仮に紹介したステップをおろそかにして、開発すべきスキルを見誤ってしまった場合、どのような影響があるかを紹介します。

たとえばDX推進を行うために、社員にIT教育を施すことを例に挙げます。
DXは非常に幅広い概念のため、社内の何を優先的にDXを進めるかは各企業によって異なります。
社内の根幹システムの抜本的な入れ替えを行うITスキルと、勤怠管理のSaaSツールを社員が使いこなせるITスキルでは、全く次元が異なります。

開発するスキルを見誤ってしまうと、当然開発する学習プログラムも間違ってしまいます。
リスキリング後に一定のスキル開発成果があったとしても、それでは企業の競争力には期待していたほど寄与しないことになるでしょう。

社員の立場としても当初はモチベーションが上がっていたとしても、徐々に「なんで忙しい合間を縫ってスキル開発をしているのだろう」と疑念が生じてしまうリスクもあります。

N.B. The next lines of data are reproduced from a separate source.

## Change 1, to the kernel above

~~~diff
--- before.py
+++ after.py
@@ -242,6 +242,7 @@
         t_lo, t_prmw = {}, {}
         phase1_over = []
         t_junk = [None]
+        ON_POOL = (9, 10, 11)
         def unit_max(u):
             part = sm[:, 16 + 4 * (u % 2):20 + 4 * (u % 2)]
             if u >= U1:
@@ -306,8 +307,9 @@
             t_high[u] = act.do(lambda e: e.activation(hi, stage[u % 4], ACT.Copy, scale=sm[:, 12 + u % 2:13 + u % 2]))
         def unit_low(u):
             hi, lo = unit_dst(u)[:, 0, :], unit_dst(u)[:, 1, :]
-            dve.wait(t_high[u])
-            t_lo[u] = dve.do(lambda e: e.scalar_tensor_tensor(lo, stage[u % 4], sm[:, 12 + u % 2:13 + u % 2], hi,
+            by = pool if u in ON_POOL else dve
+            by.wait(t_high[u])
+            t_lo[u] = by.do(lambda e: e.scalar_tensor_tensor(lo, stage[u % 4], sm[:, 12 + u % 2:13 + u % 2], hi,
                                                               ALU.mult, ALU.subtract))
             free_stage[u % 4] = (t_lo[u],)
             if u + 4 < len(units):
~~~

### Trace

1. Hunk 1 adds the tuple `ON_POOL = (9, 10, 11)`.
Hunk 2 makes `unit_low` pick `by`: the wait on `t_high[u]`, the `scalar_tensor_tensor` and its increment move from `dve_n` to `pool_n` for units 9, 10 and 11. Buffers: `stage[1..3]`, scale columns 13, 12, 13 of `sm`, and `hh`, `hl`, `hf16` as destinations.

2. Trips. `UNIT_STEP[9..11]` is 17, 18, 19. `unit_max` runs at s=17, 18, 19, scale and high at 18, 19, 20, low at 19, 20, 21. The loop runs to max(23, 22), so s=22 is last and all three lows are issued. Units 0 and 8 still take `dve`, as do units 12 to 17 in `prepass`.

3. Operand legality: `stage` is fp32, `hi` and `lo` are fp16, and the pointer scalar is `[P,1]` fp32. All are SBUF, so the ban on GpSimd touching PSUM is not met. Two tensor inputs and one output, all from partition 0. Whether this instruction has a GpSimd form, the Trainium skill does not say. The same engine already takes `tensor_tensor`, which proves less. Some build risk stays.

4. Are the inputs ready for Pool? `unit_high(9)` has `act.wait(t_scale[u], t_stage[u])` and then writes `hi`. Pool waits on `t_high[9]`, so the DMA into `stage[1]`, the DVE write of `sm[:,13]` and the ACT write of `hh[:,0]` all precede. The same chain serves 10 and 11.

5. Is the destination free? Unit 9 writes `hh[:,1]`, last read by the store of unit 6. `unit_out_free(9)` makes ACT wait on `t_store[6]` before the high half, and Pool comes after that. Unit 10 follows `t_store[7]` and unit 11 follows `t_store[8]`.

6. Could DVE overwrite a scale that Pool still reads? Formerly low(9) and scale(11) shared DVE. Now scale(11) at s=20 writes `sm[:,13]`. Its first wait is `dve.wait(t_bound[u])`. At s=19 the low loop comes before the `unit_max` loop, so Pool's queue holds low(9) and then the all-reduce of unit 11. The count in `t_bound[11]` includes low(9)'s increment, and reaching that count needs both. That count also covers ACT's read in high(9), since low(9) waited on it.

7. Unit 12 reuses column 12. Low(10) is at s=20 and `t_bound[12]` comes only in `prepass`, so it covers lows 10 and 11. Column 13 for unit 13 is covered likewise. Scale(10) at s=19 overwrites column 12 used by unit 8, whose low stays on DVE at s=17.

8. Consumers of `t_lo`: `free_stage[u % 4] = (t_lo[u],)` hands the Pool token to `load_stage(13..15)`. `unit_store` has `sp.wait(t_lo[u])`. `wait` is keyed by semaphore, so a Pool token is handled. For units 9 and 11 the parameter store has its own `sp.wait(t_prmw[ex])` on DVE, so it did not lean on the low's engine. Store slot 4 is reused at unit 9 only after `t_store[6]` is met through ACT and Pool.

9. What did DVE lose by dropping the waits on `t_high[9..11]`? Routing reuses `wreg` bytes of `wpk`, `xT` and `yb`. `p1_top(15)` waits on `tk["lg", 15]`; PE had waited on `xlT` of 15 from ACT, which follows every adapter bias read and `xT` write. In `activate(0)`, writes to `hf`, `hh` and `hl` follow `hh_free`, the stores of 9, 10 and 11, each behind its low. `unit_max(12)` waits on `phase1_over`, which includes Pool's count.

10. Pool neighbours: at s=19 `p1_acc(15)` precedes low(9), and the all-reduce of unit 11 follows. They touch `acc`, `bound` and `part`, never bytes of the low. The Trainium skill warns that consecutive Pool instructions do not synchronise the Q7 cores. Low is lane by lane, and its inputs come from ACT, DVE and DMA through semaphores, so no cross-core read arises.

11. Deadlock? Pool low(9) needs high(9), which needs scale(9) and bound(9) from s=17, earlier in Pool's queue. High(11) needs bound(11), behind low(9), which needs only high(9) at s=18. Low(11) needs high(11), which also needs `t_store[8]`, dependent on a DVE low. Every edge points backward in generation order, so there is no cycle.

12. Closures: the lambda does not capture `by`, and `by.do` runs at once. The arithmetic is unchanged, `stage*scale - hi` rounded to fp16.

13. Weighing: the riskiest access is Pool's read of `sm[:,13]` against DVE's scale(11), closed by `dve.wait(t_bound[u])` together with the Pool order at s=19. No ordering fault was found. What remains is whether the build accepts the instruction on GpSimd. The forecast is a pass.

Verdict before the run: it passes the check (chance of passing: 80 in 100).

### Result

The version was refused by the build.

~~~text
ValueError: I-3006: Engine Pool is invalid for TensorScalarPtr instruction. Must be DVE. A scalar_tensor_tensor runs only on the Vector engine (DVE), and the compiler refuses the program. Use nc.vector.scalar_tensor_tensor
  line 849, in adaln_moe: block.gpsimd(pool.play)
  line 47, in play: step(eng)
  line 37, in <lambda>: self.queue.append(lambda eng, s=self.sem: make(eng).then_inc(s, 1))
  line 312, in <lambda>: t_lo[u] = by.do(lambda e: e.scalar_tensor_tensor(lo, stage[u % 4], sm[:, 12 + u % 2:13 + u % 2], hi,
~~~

社員にスキル開発のプログラムを提供したからといって慢心するのではなく、本質的に企業の成長に寄与するスキルを考える姿勢が求められます。


まとめ

リスキリングは、「DX(デジタルトランスフォーメーション)」に代表される、デジタル関連業務におけるスキルや知識の習得を意味することが多いでしょう。

欧米ではIT関連の成長分野に人材をシフトし雇用を守るため、2016年頃から取り組みが進んでいます。

近年では日本政府もリスキリングの推進を呼びかけており、経済産業省の「デジタル時代の人材政策に関する検討会」でリスキリングは以下のように定義されています。

“新しい職業に就くために、あるいは、今の職業で必要とされるスキルの大幅な変化に適応するために、必要なスキルを獲得する/させること”
(出典:『リスキリングとは -DX時代の人材戦略と世界の潮流-2021年2月26日リクルートワークス研究所』

そのため、企業の生き残りにそれほど影響を及ぼさないIT教育を社員一律に施し、その結果「リスキリングをやったものの、あまり効果は感じられない」などの意見が出ることも少なくはありません。

スキルセットはリスキリングの中核事項になるため、ついつい「何を(What)」に注目しがちですが、中長期的なリスキリングを考えた際には「何のために(Why)」を考えるようにしてください。